**Exercise brief**
Where does the string "transpose" appear in the records? Copy each line that holds it.

**Given information**
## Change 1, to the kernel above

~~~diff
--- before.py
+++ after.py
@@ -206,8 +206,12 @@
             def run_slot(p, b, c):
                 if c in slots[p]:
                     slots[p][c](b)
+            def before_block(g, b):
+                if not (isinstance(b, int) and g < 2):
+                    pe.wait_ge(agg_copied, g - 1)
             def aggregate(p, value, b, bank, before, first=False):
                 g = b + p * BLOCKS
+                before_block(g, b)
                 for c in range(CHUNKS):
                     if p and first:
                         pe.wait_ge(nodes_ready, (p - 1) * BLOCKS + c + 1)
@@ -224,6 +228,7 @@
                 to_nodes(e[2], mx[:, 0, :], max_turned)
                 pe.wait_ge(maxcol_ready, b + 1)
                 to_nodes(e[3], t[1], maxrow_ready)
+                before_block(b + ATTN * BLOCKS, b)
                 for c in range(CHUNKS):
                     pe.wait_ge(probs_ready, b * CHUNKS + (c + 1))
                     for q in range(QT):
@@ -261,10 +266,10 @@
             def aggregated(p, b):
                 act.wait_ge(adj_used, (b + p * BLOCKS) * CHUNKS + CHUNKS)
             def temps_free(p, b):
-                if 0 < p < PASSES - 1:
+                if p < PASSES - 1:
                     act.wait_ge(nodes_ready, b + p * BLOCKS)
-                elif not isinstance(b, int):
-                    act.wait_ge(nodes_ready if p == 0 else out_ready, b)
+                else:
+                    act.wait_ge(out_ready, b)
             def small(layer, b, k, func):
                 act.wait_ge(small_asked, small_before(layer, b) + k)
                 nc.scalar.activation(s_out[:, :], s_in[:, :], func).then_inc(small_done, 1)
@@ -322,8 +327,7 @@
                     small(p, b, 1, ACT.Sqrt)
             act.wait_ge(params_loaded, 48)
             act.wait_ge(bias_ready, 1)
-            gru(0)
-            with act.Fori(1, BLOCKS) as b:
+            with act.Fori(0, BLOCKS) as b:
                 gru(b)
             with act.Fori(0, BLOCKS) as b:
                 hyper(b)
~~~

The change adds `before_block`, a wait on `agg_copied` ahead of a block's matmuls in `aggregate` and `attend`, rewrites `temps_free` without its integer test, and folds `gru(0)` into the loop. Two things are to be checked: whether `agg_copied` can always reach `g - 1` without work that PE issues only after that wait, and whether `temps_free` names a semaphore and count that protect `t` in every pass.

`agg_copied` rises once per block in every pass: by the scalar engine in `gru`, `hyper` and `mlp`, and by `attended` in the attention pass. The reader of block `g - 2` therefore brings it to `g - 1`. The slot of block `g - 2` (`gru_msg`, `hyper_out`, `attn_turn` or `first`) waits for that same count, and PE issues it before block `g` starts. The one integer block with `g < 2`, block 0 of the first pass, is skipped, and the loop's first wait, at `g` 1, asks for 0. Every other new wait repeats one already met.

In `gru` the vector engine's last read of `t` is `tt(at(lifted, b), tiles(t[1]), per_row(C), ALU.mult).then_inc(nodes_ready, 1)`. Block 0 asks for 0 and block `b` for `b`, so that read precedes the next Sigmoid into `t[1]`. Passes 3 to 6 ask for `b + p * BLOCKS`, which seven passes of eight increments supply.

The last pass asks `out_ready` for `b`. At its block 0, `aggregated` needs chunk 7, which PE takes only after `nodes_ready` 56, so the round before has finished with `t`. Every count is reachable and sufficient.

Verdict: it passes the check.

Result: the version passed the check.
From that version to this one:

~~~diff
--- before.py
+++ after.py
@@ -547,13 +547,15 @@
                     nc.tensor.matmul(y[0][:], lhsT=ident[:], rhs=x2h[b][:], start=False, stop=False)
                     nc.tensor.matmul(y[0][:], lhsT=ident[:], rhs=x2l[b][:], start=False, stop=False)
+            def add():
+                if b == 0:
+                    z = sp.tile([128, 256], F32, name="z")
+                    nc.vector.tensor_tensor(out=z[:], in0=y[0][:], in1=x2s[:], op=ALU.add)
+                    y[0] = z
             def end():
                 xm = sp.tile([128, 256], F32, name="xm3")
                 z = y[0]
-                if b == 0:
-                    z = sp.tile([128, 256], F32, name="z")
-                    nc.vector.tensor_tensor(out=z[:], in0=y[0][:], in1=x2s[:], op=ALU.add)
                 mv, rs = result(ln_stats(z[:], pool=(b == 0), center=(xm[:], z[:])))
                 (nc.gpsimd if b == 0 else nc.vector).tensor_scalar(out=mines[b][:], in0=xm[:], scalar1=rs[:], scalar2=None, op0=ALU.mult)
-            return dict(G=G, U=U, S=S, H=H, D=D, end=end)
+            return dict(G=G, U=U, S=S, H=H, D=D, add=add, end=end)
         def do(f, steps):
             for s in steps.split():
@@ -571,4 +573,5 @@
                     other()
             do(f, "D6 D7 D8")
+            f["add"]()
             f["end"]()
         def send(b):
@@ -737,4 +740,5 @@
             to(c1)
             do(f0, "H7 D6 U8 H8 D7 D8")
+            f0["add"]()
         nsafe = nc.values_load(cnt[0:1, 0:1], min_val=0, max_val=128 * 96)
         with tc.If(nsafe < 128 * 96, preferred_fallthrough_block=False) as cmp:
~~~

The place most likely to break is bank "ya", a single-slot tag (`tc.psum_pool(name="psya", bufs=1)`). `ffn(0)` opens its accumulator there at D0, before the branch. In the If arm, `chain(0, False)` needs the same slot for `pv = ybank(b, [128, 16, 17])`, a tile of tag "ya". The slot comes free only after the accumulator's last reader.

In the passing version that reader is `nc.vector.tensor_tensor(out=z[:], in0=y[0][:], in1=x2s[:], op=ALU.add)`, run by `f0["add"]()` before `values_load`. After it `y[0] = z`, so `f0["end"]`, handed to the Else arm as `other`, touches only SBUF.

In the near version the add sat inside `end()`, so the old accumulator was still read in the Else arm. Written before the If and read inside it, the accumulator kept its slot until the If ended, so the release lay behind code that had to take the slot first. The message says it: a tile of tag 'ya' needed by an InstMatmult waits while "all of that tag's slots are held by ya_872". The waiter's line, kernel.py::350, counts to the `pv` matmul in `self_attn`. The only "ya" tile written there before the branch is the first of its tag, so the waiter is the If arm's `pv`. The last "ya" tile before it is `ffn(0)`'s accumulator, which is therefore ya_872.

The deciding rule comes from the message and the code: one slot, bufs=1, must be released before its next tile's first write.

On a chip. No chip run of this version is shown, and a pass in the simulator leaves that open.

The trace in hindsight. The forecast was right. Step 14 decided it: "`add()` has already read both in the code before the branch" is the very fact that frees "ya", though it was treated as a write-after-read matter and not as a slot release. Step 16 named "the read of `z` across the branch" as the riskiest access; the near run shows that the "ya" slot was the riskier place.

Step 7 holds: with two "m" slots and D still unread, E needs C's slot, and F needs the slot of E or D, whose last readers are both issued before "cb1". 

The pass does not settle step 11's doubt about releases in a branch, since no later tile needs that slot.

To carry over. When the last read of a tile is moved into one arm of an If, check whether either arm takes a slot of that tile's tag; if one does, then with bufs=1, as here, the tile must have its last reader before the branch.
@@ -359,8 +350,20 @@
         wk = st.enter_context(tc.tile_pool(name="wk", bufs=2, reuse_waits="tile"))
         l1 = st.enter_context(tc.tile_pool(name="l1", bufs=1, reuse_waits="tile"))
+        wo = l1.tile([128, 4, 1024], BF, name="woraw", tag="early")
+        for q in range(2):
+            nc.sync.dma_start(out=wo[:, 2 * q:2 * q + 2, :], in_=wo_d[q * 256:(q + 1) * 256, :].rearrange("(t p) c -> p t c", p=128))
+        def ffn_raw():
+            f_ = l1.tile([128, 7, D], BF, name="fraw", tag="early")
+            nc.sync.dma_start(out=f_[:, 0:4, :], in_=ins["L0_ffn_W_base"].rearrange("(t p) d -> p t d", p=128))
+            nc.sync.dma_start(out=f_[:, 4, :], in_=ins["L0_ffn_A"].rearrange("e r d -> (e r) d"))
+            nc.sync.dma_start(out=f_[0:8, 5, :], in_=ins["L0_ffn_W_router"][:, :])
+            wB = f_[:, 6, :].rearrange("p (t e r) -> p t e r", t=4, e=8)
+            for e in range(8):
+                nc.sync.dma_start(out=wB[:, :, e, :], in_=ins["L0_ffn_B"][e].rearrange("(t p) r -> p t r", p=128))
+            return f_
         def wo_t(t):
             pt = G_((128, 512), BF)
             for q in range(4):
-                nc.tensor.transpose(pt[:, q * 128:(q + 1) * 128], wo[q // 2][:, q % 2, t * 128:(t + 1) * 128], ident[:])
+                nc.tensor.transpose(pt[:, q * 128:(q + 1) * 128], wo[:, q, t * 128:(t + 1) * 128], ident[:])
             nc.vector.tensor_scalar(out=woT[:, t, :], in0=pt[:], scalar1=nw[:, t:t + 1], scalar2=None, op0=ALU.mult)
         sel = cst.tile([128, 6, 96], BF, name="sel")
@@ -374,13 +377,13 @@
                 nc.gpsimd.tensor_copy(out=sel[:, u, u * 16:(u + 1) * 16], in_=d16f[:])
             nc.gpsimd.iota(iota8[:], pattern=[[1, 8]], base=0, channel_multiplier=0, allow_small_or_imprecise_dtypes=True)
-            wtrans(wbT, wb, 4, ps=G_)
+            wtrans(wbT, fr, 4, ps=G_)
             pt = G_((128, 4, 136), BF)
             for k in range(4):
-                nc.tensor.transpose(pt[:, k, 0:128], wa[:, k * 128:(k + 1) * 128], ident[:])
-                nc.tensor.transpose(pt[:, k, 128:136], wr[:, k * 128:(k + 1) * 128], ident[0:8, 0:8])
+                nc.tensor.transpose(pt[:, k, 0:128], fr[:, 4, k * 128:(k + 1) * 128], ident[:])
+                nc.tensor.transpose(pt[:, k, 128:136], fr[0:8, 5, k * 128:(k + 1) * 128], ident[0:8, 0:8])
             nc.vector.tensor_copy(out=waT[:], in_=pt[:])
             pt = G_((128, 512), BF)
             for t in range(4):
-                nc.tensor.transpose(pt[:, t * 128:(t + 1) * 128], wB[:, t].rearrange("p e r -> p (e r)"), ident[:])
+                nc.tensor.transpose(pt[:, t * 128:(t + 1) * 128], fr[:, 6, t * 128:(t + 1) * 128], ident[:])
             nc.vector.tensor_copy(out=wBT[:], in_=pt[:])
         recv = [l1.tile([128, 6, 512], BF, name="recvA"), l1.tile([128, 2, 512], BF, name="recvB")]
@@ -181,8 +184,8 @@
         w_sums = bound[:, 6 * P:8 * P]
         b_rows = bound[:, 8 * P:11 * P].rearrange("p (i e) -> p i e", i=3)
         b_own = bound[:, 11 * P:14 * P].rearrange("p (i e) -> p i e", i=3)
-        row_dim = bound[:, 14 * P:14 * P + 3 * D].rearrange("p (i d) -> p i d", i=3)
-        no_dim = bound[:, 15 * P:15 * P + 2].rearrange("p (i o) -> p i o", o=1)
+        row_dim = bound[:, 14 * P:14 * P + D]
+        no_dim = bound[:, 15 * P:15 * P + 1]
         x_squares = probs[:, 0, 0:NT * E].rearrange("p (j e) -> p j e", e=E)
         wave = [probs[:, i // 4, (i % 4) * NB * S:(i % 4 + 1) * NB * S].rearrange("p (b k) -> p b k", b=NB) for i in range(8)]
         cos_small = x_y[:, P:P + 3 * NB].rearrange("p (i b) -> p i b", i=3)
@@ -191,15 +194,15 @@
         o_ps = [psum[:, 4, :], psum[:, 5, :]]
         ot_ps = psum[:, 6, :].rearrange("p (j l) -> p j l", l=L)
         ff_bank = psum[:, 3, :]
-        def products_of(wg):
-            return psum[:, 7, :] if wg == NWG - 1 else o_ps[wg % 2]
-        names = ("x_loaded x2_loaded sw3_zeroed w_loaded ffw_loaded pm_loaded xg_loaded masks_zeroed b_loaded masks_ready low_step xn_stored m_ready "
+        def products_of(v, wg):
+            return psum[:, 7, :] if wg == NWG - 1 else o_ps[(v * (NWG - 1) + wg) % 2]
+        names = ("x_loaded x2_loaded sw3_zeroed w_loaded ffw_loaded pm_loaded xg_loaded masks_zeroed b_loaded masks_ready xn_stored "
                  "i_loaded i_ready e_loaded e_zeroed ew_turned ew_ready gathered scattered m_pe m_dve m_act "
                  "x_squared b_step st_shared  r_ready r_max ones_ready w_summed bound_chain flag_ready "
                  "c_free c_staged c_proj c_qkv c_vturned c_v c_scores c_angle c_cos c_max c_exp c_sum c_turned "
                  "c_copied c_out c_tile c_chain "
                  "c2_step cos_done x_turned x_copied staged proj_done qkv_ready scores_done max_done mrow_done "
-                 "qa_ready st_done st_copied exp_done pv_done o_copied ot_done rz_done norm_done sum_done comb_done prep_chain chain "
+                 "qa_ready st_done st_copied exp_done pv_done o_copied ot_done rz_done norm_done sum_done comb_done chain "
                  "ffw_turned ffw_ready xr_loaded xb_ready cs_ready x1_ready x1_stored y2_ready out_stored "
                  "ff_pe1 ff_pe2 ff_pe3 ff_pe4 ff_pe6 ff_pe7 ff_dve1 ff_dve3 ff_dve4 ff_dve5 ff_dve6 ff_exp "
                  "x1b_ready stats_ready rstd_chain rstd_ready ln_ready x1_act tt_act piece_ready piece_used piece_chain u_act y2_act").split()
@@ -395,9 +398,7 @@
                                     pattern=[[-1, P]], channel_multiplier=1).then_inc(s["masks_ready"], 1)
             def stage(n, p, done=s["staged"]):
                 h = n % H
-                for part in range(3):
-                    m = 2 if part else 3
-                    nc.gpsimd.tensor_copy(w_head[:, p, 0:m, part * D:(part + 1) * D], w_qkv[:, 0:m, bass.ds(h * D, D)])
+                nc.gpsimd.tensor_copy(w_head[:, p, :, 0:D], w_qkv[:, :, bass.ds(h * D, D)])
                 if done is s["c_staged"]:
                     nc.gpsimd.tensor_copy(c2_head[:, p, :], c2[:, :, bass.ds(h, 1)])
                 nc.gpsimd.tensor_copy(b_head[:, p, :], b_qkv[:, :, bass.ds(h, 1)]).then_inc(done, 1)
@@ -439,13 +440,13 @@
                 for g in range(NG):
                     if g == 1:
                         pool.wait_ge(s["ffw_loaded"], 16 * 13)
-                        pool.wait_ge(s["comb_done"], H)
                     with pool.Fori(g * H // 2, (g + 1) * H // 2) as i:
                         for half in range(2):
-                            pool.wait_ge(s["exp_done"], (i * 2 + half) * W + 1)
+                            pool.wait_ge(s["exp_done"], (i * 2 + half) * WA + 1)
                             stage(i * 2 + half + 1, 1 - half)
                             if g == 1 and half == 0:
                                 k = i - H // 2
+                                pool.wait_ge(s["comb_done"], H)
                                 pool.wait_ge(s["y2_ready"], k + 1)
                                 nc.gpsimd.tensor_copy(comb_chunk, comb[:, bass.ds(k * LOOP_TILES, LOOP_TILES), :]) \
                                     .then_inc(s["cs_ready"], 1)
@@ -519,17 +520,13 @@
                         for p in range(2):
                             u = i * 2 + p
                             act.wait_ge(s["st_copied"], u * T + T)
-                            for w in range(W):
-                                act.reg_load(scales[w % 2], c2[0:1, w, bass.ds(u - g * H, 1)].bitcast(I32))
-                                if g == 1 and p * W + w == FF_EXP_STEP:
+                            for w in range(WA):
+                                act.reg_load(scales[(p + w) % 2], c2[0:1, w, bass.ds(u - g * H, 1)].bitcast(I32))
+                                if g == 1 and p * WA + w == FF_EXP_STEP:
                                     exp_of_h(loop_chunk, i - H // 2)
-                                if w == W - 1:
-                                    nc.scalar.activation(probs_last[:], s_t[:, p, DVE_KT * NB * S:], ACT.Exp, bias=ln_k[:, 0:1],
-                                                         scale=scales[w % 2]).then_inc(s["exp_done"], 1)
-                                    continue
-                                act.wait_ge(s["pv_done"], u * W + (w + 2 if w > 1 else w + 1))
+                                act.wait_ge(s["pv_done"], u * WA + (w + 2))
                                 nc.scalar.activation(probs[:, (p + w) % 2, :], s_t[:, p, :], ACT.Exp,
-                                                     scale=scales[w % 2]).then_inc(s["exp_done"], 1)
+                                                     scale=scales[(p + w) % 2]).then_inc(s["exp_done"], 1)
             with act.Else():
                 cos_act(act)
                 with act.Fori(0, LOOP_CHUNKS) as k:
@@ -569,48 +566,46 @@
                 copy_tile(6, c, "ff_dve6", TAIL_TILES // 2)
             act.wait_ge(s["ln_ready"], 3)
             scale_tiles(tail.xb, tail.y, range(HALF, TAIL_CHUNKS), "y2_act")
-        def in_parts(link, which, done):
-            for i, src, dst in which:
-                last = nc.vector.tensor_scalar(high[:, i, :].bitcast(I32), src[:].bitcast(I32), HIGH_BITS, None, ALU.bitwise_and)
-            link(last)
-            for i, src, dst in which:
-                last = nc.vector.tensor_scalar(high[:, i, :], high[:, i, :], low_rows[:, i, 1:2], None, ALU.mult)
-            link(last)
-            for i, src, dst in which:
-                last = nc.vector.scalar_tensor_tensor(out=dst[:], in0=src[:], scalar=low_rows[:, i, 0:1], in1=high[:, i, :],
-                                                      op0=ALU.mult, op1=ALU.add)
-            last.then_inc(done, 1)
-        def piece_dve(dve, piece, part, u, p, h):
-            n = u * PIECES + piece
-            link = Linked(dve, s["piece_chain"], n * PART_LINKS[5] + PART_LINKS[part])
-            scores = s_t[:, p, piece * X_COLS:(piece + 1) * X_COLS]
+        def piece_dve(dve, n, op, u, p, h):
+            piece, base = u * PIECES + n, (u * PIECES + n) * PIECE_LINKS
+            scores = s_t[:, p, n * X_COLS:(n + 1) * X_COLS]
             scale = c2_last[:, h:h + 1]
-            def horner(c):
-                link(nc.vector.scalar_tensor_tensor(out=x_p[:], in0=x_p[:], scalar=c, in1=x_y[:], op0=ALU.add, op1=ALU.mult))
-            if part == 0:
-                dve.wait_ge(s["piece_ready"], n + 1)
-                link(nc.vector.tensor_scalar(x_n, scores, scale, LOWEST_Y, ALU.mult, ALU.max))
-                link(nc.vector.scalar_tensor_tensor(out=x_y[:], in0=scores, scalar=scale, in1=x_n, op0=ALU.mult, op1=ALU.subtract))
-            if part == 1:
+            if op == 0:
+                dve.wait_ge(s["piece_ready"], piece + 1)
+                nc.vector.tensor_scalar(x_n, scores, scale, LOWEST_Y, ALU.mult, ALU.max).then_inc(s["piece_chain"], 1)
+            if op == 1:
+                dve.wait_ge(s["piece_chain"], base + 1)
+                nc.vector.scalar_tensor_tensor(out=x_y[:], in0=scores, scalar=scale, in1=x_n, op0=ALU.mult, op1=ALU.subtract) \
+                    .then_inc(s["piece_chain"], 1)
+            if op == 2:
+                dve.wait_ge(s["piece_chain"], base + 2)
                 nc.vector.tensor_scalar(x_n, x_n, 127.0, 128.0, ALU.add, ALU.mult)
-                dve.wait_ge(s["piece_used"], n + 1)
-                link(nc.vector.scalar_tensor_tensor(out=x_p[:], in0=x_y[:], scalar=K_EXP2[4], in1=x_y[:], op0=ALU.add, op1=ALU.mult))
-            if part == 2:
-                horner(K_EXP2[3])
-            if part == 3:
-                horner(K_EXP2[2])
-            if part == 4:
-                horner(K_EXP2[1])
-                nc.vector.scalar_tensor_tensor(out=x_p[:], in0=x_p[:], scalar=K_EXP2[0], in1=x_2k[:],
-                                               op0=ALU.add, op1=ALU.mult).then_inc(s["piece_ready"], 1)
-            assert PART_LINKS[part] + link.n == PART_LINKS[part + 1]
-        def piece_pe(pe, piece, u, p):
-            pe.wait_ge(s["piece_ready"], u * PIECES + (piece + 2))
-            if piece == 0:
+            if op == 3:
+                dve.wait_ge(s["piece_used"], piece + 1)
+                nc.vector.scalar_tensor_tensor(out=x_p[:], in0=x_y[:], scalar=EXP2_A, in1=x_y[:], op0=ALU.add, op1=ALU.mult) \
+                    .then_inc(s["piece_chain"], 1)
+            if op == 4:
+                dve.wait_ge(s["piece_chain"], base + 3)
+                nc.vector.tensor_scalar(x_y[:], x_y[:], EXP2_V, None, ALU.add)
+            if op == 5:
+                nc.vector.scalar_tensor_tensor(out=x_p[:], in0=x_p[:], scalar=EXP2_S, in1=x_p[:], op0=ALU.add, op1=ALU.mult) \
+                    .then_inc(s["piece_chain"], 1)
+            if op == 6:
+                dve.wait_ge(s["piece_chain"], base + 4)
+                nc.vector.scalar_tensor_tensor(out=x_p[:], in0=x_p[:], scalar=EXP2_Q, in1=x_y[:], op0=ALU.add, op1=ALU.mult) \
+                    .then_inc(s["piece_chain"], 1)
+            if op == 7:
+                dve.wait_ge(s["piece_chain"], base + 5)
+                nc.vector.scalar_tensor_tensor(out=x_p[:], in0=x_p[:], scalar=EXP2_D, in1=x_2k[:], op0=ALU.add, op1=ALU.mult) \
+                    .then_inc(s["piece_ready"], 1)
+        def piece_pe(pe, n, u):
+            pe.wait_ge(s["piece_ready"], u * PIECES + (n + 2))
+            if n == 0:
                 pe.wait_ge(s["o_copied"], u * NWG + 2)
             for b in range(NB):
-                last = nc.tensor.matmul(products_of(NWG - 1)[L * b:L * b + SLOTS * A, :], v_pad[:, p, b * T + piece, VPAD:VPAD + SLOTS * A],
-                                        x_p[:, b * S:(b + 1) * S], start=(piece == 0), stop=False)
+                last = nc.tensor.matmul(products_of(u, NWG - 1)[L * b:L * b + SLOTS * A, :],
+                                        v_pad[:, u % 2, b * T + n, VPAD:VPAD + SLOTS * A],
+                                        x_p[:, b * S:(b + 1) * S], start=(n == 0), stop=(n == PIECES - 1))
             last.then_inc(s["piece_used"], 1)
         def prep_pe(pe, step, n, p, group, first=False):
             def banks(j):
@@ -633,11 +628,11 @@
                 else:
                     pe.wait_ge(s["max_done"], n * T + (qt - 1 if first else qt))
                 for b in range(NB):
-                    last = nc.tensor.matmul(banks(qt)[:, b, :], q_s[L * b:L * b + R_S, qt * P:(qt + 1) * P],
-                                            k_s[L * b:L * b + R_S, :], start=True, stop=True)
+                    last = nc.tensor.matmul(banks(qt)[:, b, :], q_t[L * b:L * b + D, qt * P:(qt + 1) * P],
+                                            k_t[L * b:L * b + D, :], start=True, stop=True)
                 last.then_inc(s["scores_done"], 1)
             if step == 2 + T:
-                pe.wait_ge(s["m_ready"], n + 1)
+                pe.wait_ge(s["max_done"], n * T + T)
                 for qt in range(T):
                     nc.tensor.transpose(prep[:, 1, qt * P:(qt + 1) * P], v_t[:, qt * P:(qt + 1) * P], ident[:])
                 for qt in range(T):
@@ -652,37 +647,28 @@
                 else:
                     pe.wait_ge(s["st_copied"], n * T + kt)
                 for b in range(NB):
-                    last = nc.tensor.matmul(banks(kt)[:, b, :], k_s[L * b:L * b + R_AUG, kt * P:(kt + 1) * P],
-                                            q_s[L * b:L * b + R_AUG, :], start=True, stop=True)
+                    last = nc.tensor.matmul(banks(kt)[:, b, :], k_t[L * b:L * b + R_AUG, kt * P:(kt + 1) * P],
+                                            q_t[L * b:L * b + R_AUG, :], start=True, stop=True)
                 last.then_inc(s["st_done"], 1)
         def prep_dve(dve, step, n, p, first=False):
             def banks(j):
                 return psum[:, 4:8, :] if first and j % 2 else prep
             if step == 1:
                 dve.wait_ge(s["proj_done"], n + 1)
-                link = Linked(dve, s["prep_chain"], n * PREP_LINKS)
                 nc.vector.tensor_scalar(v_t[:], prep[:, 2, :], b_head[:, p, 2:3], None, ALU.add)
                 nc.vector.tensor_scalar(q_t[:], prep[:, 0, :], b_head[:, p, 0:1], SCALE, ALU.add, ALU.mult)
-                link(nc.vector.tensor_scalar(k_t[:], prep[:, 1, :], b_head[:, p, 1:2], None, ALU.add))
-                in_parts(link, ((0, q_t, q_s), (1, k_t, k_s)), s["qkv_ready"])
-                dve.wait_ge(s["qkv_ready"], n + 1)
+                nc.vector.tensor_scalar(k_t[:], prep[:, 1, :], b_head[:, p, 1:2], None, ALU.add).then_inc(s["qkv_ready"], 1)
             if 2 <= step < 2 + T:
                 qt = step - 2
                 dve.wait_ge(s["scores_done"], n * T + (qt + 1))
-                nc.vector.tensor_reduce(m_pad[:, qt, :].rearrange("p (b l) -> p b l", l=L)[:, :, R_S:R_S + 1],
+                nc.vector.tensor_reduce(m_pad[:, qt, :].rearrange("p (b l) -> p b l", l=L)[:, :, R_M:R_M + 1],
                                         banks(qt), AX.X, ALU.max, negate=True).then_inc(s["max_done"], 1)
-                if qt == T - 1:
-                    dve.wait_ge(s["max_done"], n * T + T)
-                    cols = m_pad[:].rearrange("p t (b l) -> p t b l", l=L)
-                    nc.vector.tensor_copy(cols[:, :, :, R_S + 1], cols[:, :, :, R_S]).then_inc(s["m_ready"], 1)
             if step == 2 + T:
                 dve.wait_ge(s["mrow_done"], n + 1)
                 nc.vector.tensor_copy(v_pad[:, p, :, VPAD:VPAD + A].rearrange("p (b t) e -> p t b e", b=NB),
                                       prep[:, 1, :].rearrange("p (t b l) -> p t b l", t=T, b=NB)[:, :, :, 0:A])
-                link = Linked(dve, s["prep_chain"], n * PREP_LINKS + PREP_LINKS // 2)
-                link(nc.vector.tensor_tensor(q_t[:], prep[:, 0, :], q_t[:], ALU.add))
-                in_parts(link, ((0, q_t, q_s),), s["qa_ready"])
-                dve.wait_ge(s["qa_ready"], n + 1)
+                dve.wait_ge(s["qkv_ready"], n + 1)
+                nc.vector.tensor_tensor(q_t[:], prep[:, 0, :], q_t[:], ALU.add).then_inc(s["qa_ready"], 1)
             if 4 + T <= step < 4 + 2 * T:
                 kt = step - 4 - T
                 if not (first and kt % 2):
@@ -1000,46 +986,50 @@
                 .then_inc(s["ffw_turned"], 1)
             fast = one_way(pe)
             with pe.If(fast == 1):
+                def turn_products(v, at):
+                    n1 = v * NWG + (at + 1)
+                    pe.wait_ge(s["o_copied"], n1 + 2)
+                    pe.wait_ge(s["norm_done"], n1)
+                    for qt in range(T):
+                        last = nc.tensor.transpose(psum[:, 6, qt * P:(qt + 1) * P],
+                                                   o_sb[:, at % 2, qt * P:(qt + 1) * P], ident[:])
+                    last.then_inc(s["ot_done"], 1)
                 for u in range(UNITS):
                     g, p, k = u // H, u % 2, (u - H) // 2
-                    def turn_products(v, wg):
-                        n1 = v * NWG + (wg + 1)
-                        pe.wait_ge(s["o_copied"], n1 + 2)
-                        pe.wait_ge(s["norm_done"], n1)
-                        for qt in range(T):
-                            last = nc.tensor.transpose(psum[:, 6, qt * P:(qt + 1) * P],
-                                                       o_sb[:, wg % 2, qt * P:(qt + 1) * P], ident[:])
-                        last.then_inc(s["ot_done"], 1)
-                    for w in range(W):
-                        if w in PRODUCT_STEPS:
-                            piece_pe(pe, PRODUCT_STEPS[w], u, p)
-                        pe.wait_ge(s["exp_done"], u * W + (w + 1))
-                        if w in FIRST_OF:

**Solution to the problem**
-                nc.tensor.transpose(pt[:, q * 128:(q + 1) * 128], wo[q // 2][:, q % 2, t * 128:(t + 1) * 128], ident[:])
+                nc.tensor.transpose(pt[:, q * 128:(q + 1) * 128], wo[:, q, t * 128:(t + 1) * 128], ident[:])
-                nc.tensor.transpose(pt[:, k, 0:128], wa[:, k * 128:(k + 1) * 128], ident[:])
-                nc.tensor.transpose(pt[:, k, 128:136], wr[:, k * 128:(k + 1) * 128], ident[0:8, 0:8])
+                nc.tensor.transpose(pt[:, k, 0:128], fr[:, 4, k * 128:(k + 1) * 128], ident[:])
+                nc.tensor.transpose(pt[:, k, 128:136], fr[0:8, 5, k * 128:(k + 1) * 128], ident[0:8, 0:8])
-                nc.tensor.transpose(pt[:, t * 128:(t + 1) * 128], wB[:, t].rearrange("p e r -> p (e r)"), ident[:])
+                nc.tensor.transpose(pt[:, t * 128:(t + 1) * 128], fr[:, 6, t * 128:(t + 1) * 128], ident[:])
                     nc.tensor.transpose(prep[:, 1, qt * P:(qt + 1) * P], v_t[:, qt * P:(qt + 1) * P], ident[:])
+                        last = nc.tensor.transpose(psum[:, 6, qt * P:(qt + 1) * P],
-                            last = nc.tensor.transpose(psum[:, 6, qt * P:(qt + 1) * P],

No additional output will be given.